■ **WHAT THE EXERCISE ASKS**:
Count, in the entries below, the lines in which "bsef" occurs. Give the number, nothing more.

■ **RECORDS SHOWN**:
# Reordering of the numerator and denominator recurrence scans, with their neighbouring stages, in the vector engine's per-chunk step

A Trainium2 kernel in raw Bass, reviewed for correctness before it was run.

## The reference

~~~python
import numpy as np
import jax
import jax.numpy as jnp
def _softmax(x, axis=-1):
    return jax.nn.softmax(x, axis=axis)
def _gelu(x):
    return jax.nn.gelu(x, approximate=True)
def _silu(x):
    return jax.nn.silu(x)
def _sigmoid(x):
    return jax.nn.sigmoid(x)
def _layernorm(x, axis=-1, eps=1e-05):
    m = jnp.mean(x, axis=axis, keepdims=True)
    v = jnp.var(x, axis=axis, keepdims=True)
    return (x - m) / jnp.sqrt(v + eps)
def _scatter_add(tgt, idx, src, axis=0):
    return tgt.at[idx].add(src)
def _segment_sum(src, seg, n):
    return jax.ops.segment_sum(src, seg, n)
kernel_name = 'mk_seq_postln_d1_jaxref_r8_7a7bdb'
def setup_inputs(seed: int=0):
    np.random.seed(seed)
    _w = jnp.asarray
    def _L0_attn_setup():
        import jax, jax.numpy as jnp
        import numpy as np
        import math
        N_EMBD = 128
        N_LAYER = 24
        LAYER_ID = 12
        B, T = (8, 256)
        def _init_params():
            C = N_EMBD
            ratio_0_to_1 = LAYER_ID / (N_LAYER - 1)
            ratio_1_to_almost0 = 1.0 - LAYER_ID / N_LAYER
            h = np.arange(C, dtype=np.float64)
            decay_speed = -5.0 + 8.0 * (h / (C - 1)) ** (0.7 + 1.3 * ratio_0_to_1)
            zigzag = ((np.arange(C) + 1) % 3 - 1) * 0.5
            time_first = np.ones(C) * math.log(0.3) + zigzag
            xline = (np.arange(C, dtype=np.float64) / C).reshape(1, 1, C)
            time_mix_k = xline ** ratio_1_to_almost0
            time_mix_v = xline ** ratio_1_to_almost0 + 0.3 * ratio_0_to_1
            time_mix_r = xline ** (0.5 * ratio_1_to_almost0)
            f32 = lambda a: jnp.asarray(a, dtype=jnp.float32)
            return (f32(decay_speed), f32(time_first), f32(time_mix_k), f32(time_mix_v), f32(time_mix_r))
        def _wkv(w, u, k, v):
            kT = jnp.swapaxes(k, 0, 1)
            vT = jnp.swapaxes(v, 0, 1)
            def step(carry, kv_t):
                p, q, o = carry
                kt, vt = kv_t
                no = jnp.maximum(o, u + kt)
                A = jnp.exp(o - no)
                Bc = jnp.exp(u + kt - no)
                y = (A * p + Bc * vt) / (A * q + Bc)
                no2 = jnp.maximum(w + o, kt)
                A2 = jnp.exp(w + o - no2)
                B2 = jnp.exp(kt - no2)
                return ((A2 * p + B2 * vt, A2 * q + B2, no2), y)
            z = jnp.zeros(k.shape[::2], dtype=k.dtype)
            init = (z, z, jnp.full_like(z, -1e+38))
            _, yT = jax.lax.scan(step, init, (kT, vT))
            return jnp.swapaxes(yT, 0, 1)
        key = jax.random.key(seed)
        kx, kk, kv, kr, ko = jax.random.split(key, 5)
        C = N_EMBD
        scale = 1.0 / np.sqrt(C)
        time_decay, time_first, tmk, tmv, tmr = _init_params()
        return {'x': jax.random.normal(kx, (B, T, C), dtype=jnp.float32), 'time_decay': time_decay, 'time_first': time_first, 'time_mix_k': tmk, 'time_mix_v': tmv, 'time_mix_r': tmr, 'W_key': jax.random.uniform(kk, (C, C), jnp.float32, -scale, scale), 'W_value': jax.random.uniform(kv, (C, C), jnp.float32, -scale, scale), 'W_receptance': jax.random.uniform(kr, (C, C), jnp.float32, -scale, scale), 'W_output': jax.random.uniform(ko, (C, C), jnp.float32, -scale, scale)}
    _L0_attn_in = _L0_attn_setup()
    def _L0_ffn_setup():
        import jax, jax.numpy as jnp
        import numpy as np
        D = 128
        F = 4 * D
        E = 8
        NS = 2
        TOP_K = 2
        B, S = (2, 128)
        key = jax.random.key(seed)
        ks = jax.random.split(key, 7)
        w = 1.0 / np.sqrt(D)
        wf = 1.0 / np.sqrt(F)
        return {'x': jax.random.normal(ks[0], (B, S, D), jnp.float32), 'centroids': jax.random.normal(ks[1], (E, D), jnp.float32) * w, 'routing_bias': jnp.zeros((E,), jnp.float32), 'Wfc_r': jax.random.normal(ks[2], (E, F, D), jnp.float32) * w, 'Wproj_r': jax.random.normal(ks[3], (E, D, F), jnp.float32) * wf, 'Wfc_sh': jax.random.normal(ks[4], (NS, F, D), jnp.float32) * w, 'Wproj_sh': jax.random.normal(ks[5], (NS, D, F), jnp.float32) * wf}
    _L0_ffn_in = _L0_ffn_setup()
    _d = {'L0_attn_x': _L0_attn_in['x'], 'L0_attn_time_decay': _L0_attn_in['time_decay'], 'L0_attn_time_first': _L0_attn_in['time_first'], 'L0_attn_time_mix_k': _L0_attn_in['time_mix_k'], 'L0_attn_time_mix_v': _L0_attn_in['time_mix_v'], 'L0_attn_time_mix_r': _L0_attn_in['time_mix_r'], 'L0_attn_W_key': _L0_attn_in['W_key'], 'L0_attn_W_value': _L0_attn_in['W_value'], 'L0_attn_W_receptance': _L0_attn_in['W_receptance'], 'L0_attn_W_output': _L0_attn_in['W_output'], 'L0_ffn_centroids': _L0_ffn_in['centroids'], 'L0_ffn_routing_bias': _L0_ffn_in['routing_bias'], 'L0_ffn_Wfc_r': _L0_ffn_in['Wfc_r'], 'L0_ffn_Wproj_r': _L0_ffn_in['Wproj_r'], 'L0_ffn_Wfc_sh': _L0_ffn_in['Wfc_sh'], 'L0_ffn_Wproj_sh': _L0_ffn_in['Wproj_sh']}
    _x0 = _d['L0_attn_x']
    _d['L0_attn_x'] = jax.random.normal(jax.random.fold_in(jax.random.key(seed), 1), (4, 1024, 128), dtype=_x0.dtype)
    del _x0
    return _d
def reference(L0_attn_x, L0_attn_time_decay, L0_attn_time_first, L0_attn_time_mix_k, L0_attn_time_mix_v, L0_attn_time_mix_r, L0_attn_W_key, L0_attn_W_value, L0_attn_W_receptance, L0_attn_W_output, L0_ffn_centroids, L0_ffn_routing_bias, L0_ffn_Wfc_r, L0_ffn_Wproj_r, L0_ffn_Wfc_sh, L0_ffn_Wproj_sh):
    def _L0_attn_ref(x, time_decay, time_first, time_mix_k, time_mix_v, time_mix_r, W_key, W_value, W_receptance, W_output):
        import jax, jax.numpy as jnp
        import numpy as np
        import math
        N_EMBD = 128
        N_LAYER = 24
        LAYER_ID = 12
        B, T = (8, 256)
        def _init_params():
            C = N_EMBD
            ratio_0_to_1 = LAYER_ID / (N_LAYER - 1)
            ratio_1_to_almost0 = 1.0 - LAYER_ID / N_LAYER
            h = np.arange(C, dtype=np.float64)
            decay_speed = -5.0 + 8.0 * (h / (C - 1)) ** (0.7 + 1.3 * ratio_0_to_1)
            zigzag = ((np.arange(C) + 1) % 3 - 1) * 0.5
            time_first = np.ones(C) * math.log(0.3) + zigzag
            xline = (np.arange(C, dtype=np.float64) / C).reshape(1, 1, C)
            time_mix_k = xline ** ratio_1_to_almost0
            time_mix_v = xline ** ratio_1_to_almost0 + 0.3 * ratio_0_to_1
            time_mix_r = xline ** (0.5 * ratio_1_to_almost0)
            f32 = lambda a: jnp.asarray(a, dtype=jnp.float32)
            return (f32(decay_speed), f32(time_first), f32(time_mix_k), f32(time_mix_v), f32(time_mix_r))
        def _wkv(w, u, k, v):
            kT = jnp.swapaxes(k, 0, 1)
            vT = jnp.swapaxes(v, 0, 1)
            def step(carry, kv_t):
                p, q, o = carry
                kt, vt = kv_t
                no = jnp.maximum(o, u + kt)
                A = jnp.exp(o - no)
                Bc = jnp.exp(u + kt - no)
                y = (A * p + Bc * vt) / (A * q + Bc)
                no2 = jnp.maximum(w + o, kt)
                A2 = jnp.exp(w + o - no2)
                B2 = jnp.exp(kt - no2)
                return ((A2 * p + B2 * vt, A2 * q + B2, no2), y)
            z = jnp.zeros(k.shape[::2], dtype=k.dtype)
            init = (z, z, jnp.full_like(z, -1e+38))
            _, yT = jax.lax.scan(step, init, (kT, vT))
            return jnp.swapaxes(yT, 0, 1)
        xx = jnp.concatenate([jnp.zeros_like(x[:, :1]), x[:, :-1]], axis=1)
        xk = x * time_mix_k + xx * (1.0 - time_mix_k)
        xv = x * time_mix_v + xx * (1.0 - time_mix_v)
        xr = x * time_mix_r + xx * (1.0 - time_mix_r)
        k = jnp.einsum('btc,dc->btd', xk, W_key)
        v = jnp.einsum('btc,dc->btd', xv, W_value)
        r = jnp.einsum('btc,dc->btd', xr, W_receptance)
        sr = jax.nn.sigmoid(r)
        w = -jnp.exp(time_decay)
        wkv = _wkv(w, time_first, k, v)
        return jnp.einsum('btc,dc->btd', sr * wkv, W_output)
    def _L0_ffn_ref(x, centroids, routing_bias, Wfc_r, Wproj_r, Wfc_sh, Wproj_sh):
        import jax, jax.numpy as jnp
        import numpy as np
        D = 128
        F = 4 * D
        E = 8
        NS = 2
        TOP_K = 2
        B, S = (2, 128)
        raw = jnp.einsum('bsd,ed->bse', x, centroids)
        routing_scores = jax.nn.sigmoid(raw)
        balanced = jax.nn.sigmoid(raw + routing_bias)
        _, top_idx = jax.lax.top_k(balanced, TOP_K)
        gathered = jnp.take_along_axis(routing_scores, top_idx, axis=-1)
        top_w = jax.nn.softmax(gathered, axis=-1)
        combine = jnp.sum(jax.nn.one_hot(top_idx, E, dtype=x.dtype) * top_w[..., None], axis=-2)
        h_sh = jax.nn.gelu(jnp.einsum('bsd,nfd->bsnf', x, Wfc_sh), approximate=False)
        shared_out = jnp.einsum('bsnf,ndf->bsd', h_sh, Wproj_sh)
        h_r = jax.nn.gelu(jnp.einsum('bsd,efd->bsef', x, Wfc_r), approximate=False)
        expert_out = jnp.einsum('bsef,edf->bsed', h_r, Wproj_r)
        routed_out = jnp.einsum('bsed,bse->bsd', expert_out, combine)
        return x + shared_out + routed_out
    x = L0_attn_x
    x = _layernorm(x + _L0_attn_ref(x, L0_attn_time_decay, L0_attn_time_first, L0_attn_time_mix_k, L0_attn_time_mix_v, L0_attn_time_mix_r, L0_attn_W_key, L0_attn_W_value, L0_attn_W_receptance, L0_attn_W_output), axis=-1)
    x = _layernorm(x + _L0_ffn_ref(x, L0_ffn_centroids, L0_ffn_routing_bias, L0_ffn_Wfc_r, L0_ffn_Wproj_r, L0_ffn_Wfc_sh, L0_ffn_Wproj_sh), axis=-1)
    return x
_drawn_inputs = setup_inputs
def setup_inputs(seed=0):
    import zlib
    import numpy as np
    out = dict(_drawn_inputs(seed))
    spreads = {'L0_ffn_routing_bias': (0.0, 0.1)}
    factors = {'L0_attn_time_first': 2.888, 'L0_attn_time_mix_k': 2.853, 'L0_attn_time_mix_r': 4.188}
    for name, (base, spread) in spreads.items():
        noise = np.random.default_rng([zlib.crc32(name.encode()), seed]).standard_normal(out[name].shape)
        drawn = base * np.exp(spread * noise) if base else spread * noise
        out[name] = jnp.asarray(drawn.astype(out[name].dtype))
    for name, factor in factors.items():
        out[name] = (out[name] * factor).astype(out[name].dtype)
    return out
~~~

■ **WRITTEN SOLUTION**:
2